恋愛零度。
「うわ、真白ちゃん、どしたのそんなカッコで」
教室から出ようとしていた由良くんと、ばったり出くわした。
「桐生くん、いる?」
「え、蒼?蒼なら、昨日から休んでるけど」
「えっ、昨日から?」
「真白ちゃん、なんか聞いてない?ラインしても返ってこないし」
「なにも……」
「あいつ、放浪癖あるからなあ。どっか旅にでも出てたりしてなー」
由良くんと別れて、桐生くんに電話をかけてみる。
『おかけになった電話は、電源が入っていないか、電波の繋がらないところにーー』
どうしちゃったんだろう、桐生くん。
2日も学校を休むなんて。電話にもでないし……。
胸が嫌な感じにざわざわとする。
奏多がいなくなったときとおなじ。
あのとき、私は奏多がどこかに行ってしまうんじゃないかって感じながら、なにも訊けなかった。

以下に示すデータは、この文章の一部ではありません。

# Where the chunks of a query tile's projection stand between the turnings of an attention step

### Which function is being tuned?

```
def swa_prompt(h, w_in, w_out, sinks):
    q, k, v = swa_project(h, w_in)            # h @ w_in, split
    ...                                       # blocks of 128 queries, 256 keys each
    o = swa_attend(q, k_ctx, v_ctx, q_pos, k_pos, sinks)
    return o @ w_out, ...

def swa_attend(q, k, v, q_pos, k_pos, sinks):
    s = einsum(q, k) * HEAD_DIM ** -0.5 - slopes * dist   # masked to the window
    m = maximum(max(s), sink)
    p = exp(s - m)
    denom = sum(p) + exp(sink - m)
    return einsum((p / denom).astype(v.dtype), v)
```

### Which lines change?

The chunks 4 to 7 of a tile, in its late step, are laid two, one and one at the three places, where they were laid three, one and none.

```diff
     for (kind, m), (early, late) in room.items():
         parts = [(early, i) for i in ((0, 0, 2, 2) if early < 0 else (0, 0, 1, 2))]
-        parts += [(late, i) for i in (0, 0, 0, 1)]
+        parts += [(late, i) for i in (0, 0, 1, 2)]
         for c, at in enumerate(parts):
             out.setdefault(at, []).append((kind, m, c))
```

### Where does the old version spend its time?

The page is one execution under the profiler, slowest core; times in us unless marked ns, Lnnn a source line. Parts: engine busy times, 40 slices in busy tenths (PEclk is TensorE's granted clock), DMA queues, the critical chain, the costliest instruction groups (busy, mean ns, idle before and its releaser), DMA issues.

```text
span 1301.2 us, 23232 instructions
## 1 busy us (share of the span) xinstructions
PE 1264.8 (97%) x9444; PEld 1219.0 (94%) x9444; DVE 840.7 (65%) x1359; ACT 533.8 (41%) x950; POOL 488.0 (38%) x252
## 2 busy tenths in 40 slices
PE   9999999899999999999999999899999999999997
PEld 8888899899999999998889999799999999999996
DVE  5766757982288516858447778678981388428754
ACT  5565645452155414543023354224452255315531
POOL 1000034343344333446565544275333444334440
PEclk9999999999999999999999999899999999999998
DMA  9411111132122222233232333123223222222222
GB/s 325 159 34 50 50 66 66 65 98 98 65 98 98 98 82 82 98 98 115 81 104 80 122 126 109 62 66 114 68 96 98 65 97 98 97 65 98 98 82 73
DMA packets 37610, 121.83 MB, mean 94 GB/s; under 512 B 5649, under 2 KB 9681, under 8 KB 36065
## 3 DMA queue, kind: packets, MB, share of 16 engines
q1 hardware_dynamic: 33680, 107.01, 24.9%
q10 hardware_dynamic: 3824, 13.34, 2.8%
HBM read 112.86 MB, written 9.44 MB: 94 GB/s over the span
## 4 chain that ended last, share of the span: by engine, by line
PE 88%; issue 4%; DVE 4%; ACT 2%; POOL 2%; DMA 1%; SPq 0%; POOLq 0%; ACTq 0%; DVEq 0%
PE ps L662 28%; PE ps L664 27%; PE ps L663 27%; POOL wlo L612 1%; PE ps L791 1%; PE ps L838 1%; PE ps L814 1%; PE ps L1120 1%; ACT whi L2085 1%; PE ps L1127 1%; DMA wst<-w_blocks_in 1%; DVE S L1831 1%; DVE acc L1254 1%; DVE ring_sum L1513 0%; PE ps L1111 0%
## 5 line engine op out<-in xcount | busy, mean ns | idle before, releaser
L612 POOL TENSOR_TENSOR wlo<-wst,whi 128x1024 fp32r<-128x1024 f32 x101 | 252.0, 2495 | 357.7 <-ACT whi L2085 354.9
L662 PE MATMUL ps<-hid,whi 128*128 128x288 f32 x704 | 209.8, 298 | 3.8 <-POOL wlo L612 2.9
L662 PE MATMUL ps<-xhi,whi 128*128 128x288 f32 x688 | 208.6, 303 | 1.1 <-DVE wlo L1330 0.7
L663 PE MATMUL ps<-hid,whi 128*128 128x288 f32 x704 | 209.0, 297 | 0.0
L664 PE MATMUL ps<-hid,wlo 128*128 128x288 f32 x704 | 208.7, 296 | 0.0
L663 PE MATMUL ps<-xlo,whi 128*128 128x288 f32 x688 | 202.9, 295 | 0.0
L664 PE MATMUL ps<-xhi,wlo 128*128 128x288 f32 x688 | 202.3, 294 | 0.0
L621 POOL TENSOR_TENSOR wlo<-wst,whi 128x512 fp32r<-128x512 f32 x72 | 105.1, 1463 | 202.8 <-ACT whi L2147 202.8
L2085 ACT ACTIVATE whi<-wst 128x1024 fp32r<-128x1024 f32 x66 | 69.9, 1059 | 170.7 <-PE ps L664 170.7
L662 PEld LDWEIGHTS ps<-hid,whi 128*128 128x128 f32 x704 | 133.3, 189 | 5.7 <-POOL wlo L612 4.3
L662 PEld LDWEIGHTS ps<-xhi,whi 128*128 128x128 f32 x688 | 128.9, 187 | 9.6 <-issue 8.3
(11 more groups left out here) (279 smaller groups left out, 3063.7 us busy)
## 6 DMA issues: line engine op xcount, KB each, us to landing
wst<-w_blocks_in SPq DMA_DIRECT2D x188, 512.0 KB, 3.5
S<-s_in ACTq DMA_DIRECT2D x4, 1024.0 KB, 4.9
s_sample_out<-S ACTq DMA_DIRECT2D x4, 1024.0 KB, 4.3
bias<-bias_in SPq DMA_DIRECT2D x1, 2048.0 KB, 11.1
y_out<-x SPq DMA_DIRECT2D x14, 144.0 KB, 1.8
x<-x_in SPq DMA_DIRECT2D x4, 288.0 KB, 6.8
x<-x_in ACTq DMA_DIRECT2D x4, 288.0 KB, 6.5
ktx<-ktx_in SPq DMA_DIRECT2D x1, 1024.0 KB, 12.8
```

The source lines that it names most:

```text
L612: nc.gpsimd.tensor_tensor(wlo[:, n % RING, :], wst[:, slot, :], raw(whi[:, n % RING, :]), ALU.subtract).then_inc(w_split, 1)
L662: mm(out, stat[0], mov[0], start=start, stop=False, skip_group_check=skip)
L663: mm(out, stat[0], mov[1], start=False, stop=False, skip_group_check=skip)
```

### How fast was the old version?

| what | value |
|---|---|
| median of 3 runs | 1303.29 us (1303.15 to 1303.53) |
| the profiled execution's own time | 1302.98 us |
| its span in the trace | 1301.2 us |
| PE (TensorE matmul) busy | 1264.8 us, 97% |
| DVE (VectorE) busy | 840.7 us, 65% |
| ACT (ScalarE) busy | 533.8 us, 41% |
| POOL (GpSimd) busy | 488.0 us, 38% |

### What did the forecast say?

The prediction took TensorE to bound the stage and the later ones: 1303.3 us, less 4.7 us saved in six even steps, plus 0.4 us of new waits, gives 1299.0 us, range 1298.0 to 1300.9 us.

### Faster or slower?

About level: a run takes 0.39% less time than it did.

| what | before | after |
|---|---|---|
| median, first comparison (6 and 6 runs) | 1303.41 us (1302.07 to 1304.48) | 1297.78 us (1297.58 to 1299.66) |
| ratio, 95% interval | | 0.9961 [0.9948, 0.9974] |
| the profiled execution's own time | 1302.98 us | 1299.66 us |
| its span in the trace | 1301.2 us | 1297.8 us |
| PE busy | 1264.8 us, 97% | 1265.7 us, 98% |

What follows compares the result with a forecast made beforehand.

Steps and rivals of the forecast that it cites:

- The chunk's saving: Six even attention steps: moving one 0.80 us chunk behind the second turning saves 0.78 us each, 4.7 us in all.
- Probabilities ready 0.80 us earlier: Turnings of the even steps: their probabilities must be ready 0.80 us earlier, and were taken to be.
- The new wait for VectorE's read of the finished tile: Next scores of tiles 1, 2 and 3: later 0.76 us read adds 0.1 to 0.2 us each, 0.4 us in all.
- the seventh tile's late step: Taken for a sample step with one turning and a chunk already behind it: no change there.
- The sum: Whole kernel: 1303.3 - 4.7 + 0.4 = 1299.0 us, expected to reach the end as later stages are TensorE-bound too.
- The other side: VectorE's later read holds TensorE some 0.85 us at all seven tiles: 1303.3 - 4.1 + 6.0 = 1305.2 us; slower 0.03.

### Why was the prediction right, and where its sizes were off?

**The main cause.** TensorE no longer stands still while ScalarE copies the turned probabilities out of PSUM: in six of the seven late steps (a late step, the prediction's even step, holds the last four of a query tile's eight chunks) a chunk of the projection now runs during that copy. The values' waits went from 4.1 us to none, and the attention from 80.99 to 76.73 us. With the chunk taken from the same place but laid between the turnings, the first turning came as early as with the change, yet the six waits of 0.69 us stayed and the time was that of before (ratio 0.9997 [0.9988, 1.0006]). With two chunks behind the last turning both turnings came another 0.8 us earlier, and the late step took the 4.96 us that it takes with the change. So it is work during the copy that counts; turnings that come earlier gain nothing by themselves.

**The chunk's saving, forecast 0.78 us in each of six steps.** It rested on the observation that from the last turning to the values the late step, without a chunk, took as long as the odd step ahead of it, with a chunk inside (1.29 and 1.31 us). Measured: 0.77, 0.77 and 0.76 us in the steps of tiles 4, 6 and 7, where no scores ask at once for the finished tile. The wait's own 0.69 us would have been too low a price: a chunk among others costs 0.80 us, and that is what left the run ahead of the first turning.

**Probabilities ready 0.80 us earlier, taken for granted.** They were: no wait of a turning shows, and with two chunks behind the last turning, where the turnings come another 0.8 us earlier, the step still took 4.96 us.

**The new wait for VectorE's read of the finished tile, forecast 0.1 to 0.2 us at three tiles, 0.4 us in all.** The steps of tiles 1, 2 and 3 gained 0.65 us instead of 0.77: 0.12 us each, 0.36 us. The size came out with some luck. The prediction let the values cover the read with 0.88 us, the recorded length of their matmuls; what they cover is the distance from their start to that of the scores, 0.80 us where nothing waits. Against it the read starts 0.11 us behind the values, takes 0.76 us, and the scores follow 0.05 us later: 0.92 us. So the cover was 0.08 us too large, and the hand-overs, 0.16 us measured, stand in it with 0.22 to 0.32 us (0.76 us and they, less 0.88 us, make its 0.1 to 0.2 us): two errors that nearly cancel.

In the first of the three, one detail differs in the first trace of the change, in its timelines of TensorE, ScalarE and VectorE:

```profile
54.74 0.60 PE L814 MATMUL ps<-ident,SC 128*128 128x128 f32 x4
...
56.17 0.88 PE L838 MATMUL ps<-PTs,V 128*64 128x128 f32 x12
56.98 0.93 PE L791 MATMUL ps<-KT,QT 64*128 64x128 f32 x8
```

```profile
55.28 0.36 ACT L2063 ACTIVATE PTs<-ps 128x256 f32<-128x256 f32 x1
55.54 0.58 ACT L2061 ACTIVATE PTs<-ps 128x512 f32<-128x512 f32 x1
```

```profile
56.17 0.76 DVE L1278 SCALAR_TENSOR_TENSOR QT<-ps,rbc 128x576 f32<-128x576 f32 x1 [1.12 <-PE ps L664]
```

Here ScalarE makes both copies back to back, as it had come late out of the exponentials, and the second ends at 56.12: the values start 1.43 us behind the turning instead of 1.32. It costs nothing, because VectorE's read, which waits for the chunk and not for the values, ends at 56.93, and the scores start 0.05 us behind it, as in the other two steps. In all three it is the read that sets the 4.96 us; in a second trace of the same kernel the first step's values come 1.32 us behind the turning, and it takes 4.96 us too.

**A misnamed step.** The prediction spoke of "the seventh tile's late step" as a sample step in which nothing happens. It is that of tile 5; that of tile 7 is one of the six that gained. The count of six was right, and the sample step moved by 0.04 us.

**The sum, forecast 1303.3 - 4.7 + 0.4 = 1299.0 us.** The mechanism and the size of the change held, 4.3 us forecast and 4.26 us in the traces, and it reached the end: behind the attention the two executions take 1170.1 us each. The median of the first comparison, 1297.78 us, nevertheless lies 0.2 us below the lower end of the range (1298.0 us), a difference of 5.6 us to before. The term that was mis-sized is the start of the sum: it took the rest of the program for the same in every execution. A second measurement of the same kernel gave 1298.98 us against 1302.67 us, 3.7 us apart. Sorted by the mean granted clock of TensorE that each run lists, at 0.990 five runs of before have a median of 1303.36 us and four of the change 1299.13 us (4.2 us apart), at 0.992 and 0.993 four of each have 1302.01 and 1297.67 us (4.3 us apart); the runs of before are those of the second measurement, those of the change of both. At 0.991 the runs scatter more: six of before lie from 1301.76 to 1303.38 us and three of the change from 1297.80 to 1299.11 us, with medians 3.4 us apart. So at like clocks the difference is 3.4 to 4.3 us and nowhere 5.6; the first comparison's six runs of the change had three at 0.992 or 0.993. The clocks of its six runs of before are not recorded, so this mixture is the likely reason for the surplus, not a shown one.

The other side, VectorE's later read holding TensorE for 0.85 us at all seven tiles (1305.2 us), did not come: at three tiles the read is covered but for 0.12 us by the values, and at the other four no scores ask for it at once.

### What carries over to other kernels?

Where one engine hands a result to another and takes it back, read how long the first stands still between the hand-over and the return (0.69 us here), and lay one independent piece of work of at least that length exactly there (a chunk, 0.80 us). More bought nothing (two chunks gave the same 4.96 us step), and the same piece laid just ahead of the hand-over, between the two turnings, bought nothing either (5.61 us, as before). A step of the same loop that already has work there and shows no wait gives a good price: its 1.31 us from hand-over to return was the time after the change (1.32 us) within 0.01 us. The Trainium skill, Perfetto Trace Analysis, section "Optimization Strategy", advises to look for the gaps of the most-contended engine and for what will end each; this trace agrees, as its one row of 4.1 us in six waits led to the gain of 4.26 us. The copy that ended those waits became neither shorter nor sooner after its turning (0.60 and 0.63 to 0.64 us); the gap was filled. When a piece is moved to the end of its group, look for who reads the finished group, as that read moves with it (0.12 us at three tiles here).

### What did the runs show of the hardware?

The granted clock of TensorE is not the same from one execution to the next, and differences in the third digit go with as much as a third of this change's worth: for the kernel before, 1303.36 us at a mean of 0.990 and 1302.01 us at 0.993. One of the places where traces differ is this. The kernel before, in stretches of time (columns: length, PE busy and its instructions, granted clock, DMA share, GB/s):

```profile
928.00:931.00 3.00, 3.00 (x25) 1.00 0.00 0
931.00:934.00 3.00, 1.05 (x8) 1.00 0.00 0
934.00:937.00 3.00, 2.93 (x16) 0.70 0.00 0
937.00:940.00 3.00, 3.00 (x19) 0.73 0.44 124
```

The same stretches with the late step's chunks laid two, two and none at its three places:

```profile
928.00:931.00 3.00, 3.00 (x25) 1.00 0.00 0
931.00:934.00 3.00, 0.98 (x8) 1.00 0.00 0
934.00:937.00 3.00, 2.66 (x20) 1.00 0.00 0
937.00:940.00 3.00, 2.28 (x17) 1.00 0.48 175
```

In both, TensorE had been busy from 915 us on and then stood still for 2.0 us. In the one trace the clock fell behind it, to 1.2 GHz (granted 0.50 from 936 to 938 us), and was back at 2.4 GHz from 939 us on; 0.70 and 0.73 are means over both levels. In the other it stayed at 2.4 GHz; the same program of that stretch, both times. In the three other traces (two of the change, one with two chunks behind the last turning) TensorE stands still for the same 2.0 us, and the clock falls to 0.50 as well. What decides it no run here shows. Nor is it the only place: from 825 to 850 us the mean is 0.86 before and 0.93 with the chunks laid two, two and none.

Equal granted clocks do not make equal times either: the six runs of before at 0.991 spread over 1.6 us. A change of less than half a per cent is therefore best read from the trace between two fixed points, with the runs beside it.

チャンスならいくらでもあったのに、すぐにでも会える距離にいたのに、
あのときの私は、くだらないことばかり気にして、なにもしなかった。
そんなことをしているうちに、奏多は遠くに行ってしまって、
二度と会えない人になった。
もう、あんな思いはしたくない。
どうしても、君に会って、伝えたいことがあるんだ。
うまく言えるかわからないけど、頑張って話すから、君に聞いてほしいんだ。
ーーだから、お願い。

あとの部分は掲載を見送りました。